A mí me interesa todo aquello que sea posible poner en relación; no me interesa nunca una cosa pura. Incluso cuando he realizado películas de ficción he tratado de establecer esa relación. Si mirás desde ese punto de vista Guerreros y cautivas, es la historia de unos pobres destinos individuales inmersos en una serie de Hechos con mayúsculas: Conquista del Desierto, Reparto de Tierras, Inmigración...Todas grandes cuestiones. Y allí hay una cantidad de gente que está perdida en medio de eso, que cree ideológicamente en que los blancos son superiores y que traen la civilización. Y los pobres no se dan cuenta de qué fuerzas los manejan, ni siquiera de que ellos también son víctimas. No se dan cuenta de qué papel están jugando: tanto los ‘buenos’ como los ‘malos’ son todos como juguetes.

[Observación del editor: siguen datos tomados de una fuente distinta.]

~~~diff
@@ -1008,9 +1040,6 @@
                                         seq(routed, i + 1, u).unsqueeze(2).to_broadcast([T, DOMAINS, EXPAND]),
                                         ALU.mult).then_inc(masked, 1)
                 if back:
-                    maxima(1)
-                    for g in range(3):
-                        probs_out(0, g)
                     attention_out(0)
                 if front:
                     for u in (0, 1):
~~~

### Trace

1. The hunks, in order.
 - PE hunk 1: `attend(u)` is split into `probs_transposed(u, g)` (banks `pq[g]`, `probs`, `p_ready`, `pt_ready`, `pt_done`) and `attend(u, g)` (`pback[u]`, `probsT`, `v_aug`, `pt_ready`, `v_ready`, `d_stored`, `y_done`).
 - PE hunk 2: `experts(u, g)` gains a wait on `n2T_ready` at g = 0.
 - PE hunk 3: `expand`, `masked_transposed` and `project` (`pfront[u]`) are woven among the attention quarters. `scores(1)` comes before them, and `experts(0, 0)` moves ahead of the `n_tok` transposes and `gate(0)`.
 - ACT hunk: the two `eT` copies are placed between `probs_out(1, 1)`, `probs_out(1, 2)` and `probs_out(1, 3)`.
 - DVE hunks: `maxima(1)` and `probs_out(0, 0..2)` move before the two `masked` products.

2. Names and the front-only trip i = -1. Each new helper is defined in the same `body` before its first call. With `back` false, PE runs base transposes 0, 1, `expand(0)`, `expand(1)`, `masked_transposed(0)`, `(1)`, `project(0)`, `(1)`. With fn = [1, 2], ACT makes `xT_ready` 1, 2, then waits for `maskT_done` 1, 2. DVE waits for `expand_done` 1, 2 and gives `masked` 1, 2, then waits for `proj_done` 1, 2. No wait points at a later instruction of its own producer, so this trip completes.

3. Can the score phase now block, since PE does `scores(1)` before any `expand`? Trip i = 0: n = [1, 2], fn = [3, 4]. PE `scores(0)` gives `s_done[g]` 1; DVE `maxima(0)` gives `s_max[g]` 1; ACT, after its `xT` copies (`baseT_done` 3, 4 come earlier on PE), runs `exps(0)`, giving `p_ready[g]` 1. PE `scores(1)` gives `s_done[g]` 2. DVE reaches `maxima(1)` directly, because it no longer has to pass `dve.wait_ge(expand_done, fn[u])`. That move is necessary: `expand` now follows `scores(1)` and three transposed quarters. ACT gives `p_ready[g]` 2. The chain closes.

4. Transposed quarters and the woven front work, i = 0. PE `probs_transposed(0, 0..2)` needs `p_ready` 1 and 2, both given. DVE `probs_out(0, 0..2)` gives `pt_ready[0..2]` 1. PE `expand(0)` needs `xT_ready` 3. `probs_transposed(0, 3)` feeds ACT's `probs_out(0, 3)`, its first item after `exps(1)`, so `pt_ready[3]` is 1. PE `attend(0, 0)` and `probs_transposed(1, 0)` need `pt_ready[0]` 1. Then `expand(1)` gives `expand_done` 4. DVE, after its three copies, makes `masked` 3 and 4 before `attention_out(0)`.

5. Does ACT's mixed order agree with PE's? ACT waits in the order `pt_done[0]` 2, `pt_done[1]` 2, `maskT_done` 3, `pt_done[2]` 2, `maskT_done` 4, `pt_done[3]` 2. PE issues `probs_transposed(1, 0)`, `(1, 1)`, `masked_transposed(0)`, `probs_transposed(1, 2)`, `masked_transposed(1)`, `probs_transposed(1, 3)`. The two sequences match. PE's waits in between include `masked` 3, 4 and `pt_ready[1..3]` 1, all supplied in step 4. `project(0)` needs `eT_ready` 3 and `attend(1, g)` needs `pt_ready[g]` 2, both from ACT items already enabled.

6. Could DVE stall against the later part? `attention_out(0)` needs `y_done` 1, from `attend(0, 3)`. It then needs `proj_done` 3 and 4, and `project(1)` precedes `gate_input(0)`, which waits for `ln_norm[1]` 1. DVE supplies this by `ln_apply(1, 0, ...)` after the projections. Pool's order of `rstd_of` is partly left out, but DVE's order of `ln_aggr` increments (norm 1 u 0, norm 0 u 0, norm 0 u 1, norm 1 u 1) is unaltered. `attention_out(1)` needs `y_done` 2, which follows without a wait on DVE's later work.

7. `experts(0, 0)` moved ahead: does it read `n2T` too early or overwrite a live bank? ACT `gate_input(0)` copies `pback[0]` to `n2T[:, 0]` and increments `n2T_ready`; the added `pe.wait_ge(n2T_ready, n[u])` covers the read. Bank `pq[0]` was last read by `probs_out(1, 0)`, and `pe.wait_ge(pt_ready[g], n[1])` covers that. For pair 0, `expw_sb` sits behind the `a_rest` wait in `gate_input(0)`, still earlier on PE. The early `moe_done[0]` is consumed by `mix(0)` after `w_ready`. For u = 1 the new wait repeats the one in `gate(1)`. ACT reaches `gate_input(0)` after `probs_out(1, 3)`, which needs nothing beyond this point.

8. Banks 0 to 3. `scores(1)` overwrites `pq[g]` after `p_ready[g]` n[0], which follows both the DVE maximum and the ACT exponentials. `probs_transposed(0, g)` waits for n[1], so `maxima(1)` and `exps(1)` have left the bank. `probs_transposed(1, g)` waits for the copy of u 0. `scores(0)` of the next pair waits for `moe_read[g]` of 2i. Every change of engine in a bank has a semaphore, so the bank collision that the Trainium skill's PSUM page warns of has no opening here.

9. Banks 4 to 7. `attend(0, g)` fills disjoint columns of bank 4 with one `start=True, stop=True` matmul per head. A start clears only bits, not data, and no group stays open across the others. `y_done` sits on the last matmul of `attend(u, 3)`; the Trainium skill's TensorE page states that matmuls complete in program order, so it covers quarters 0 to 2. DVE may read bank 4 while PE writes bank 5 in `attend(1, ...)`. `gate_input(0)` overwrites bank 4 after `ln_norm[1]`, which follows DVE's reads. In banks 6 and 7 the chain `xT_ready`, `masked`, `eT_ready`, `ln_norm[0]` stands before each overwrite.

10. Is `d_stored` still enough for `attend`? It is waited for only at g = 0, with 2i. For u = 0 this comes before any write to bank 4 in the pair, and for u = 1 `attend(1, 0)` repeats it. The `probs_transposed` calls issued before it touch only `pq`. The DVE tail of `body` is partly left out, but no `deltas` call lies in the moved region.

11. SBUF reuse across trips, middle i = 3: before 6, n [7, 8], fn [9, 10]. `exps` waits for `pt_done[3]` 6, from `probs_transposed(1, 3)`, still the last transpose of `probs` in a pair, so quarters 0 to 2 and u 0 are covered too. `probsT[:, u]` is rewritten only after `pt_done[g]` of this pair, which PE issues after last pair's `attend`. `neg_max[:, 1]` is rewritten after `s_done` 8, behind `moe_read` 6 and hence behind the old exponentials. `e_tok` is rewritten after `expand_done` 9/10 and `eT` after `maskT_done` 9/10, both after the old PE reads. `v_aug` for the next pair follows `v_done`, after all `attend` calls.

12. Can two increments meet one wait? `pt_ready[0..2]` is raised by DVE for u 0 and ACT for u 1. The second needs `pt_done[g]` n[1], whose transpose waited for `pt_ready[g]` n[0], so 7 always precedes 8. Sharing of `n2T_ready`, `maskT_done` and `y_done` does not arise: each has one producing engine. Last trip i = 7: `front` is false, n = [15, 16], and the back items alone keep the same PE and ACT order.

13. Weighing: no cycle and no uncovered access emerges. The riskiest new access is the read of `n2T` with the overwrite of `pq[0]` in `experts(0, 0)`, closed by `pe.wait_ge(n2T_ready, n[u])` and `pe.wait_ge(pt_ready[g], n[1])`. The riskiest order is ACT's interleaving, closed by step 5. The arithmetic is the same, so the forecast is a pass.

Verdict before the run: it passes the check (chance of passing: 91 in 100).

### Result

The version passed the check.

(Extractado de un reportaje realizado por Luciano Monteagudo y publicado en el n° 2 de la revista argentina Film, correspondiente a junio/julio de 1993.)

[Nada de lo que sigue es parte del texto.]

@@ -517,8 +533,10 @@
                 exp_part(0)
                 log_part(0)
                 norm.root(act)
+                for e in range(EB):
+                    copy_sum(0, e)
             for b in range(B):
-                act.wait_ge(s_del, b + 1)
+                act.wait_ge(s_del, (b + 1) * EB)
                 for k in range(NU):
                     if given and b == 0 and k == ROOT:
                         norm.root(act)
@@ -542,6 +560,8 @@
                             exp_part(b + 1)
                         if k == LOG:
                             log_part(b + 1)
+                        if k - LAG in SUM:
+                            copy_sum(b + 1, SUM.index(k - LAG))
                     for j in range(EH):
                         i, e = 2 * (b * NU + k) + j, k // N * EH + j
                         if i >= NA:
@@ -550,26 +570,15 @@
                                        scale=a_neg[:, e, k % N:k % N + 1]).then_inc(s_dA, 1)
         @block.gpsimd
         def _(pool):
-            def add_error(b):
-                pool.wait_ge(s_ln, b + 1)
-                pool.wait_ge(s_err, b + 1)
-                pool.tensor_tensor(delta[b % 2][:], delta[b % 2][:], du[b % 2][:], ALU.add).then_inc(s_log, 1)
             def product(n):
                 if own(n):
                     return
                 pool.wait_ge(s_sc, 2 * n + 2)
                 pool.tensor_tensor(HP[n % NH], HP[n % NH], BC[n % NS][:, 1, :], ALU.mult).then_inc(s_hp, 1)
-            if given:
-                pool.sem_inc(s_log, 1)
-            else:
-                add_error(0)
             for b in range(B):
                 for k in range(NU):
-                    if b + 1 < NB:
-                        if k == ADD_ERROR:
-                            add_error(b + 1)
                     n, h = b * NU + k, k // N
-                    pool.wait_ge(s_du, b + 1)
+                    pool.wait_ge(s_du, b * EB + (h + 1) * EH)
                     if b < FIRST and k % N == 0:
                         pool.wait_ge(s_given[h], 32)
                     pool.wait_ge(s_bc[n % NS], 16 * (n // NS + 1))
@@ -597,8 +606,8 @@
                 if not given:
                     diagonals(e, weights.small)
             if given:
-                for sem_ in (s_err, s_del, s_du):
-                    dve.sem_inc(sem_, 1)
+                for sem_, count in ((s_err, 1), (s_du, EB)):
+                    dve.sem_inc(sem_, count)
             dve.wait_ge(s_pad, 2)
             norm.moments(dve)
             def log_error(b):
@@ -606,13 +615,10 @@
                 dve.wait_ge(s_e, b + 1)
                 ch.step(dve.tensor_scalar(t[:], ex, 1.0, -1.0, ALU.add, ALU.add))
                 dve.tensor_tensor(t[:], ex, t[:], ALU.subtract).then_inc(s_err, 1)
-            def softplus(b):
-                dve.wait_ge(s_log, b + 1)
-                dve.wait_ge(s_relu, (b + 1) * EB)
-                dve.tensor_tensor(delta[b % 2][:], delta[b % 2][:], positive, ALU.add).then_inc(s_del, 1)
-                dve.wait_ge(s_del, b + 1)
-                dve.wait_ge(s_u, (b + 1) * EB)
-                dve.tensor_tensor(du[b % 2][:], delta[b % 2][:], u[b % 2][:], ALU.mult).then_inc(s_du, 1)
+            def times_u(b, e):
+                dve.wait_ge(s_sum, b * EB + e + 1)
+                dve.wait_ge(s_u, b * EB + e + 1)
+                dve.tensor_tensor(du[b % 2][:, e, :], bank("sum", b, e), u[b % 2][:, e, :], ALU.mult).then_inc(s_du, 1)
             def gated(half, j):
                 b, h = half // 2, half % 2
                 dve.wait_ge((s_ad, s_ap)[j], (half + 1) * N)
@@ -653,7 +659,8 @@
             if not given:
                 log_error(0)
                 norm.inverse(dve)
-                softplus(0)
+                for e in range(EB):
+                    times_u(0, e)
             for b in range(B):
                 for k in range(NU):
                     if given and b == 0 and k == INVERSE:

                                            Guerreros y cautivas (1989) (II)

A menudo cuando me portaba mal me decían se le salió el indio, esto a pesar de ser como la mayoría de los habitantes de Buenos Aires nieto de inmigrantes. Nunca dejó de intrigarme esta parte prohibida, reprimida, designada como un indio mítico, dormida en cada uno de nosotros. Al hacer este cuadro romántico y novelesco, este filme coral sobre 1880 en que la Argentina se abría a la inmigración embriagada por la ilusión de ser un país europeo, también imaginé una escena anterior a mi historia familiar: el momento en que el indio es expulsado de la vida pública y condenado a entrar en la trastienda de la historia.

(Texto escrito para el programa del Museo de Arte Latinoamericano de Buenos Aires en ocasión de una retrospectiva parcial de su obra cinematográfica en 2002)

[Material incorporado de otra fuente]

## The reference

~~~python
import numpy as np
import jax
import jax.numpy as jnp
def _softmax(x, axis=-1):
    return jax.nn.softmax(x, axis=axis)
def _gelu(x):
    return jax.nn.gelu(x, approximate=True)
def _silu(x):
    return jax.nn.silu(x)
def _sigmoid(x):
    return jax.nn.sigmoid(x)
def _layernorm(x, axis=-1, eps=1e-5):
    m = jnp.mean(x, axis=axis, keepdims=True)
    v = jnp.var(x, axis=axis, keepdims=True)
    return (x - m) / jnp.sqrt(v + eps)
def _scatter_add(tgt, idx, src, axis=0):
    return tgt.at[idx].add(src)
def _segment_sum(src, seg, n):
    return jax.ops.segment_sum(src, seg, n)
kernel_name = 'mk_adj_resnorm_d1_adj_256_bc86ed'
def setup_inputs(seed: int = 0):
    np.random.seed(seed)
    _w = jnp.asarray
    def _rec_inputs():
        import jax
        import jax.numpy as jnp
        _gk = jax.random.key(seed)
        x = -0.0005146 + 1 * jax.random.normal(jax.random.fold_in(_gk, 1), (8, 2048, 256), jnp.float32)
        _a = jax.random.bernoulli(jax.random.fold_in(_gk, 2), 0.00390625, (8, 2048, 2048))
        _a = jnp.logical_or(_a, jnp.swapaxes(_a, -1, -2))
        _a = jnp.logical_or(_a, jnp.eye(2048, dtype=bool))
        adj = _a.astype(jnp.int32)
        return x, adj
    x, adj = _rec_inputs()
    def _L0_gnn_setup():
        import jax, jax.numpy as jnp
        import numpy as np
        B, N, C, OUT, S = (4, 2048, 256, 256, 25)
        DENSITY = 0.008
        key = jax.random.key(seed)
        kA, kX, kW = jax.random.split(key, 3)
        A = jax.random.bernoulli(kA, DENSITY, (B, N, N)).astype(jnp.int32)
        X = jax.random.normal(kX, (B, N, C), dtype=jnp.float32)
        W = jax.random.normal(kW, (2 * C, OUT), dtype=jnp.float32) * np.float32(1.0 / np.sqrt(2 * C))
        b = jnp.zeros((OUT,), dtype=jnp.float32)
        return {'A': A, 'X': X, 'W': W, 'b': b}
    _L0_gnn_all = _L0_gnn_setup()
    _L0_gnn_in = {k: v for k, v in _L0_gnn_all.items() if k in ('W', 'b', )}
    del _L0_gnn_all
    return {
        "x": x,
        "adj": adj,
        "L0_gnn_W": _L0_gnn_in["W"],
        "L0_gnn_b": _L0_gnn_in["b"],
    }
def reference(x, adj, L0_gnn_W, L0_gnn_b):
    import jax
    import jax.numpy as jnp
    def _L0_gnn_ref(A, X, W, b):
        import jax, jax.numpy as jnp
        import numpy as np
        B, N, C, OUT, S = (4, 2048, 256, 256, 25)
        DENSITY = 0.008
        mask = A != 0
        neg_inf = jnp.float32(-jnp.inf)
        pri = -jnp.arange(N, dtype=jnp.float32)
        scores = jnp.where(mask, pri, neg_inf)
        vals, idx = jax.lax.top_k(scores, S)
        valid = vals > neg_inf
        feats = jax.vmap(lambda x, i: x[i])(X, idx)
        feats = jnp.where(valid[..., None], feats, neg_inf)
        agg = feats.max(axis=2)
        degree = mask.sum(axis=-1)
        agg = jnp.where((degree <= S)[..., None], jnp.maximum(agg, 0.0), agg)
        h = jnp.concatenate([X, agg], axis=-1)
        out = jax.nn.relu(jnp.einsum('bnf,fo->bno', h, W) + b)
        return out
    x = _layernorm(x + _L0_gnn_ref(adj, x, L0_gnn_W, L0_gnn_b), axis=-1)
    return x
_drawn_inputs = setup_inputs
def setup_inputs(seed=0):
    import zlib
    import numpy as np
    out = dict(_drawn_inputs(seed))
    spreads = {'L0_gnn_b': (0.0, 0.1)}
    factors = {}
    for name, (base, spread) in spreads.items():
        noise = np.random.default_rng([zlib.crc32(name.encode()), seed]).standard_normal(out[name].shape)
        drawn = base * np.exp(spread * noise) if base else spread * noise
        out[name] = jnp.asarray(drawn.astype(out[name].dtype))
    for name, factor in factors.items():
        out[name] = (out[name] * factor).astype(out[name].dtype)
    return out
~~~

                                                                 [H] 

                                                          Henry James

La obra de Henry James es una epopeya de la conciencia. Como sucede con todo artista que ha alcanzado el dominio de sus medios expresivos, la experiencia que esa obra elabora y los métodos literarios con que lo hace se implican mutuamente. Si de las múltiples y variadas ficciones que James urdió se desprende un tema que, simplificado con cierta bastedad, sería el del desarrollo del sentido moral por el enfrentamiento de la conciencia con una experiencia difícil de asimilar, el instrumento más fino para este tema son aquellos procedimientos narrativos que el mismo James expuso en sus prefacios y en sus ensayos críticos: la dramatización de un hecho mediante su reflejo en la conciencia de un personaje, la búsqueda de puntos de vista cuyos privilegios y limitaciones darán forma a la narración.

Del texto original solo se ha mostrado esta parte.